Define upgrade path when tree-head signature format is changed

We have decided to change the serialization of signed data for tree head signatures, implemented in sigsum-go!95 (merged). When this is merged, and log-go is updated to depend on a new version of the sigsum-go library, loading of the server's existing sth file is expected to fail.

There are at least two alternatives for dealing with this upgrade:

1. Document some way to upgrade the file, possibly as a script discarding the old signature and using sigsum-key sign to create a new one (sigsum-key sign probably needs some update to be able to do that), or to be fancy, build two versions of sigsum-key and run the one for verifying the signature and the new one to re-sign.
2. Have the sthFile.Load method (see https://git.glasklar.is/sigsum/core/log-go/-/blob/main/internal/state/sth-file.go#L93) try verifying existing signature using both old and new serialization. Could be done specifically for this method, or transparently in the library.

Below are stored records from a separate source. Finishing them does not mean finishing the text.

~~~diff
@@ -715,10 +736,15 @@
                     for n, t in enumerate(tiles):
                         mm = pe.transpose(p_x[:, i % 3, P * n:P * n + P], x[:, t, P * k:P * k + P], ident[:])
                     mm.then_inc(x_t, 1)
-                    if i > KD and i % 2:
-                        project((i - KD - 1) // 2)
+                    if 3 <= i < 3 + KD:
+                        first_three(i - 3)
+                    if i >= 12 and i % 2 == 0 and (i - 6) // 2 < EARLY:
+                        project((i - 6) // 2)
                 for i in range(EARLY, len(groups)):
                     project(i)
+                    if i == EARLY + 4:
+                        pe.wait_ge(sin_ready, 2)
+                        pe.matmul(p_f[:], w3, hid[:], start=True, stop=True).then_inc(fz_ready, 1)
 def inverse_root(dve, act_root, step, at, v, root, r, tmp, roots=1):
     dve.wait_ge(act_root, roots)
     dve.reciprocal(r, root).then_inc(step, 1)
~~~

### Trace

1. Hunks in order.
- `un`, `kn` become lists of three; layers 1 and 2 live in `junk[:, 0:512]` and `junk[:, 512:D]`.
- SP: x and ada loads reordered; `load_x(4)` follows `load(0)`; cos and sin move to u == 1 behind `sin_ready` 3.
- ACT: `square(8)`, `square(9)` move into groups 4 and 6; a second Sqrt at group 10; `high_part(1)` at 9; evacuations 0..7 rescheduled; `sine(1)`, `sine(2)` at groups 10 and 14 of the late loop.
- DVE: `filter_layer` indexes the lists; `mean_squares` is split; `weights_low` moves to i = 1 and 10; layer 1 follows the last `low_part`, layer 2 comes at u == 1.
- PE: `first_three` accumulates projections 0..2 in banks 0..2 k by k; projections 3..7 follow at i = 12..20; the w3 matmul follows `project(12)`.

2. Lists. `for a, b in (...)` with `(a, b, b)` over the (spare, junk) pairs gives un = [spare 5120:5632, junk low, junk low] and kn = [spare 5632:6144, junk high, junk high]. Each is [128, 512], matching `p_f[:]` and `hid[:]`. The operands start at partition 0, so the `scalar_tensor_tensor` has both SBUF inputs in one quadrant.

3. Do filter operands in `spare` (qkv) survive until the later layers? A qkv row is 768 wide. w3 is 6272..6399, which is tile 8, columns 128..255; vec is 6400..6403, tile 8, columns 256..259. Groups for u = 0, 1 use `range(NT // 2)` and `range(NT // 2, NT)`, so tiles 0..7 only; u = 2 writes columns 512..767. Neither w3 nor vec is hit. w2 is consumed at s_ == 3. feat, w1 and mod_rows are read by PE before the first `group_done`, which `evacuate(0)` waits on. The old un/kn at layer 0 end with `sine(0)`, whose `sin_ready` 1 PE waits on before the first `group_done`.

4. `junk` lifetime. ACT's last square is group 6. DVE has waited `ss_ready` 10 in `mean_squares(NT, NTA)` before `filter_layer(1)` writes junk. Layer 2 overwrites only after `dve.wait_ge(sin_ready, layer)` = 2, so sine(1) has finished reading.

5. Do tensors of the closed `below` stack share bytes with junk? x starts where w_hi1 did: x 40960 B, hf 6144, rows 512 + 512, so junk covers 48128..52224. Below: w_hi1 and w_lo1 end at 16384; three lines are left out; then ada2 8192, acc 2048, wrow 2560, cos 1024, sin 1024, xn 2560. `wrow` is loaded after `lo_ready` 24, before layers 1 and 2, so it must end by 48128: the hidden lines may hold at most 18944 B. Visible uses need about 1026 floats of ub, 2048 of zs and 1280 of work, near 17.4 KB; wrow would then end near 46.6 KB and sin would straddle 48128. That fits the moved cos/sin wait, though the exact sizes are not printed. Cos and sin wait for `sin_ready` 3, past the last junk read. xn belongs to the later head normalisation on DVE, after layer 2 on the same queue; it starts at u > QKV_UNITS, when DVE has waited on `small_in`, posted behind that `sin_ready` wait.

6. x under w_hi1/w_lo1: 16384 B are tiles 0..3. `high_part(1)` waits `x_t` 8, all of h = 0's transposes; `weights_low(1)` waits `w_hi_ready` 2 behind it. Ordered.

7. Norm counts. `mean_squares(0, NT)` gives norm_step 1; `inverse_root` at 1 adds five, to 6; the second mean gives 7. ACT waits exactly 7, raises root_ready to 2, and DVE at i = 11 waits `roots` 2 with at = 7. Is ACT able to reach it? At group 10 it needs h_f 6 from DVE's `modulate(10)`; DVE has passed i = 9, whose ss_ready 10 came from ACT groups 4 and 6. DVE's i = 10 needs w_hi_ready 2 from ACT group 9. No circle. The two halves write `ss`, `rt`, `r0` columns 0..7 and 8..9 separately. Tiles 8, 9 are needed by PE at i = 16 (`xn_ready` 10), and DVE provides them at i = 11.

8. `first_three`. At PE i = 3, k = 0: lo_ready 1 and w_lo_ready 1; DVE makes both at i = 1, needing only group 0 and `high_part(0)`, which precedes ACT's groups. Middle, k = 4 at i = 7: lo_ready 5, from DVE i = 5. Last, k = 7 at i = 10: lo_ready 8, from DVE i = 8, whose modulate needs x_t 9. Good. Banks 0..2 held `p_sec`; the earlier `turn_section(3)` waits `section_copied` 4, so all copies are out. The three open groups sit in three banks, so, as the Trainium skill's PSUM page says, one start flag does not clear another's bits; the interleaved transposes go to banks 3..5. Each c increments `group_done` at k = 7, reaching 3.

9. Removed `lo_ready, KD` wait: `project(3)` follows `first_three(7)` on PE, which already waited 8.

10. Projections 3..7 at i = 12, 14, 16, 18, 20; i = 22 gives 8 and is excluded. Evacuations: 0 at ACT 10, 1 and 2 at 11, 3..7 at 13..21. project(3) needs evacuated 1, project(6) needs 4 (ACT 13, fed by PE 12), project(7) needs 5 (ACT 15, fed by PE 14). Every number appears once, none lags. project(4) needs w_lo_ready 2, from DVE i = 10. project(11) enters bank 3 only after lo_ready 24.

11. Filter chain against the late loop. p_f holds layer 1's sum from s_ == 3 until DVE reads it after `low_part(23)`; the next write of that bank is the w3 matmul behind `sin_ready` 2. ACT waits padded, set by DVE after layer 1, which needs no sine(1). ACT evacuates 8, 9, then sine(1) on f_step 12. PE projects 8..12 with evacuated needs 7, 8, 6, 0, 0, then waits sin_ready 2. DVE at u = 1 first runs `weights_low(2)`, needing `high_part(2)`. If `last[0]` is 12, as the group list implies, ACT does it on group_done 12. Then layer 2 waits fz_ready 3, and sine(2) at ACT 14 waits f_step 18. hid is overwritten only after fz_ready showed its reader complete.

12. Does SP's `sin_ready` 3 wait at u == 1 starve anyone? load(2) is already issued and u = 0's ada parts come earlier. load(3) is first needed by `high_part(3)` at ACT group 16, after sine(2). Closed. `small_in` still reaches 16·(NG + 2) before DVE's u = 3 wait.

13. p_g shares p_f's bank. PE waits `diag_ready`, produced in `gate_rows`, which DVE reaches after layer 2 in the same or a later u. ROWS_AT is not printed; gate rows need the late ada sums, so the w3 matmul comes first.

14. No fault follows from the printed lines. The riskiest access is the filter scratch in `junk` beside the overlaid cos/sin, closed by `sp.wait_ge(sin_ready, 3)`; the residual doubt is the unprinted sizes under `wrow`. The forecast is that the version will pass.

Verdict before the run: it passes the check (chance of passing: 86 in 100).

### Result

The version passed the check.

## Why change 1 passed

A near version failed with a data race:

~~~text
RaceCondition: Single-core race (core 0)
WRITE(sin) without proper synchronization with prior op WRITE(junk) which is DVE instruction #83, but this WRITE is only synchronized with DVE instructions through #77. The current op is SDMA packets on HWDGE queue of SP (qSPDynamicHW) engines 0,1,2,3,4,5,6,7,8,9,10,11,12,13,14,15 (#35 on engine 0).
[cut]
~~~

I think this is the main breakage I see that is serious enough to need a reasonable upgrade path for users. Any early deployments of witnesses or monitors can be upgraded in tandem with the logs they work with (and may need a similar upgrade procedure for their own stored state). An updated sigsum-verify tool will reject proofs that use to be valid, but I think that is acceptable for v0 --> v1 upgrade.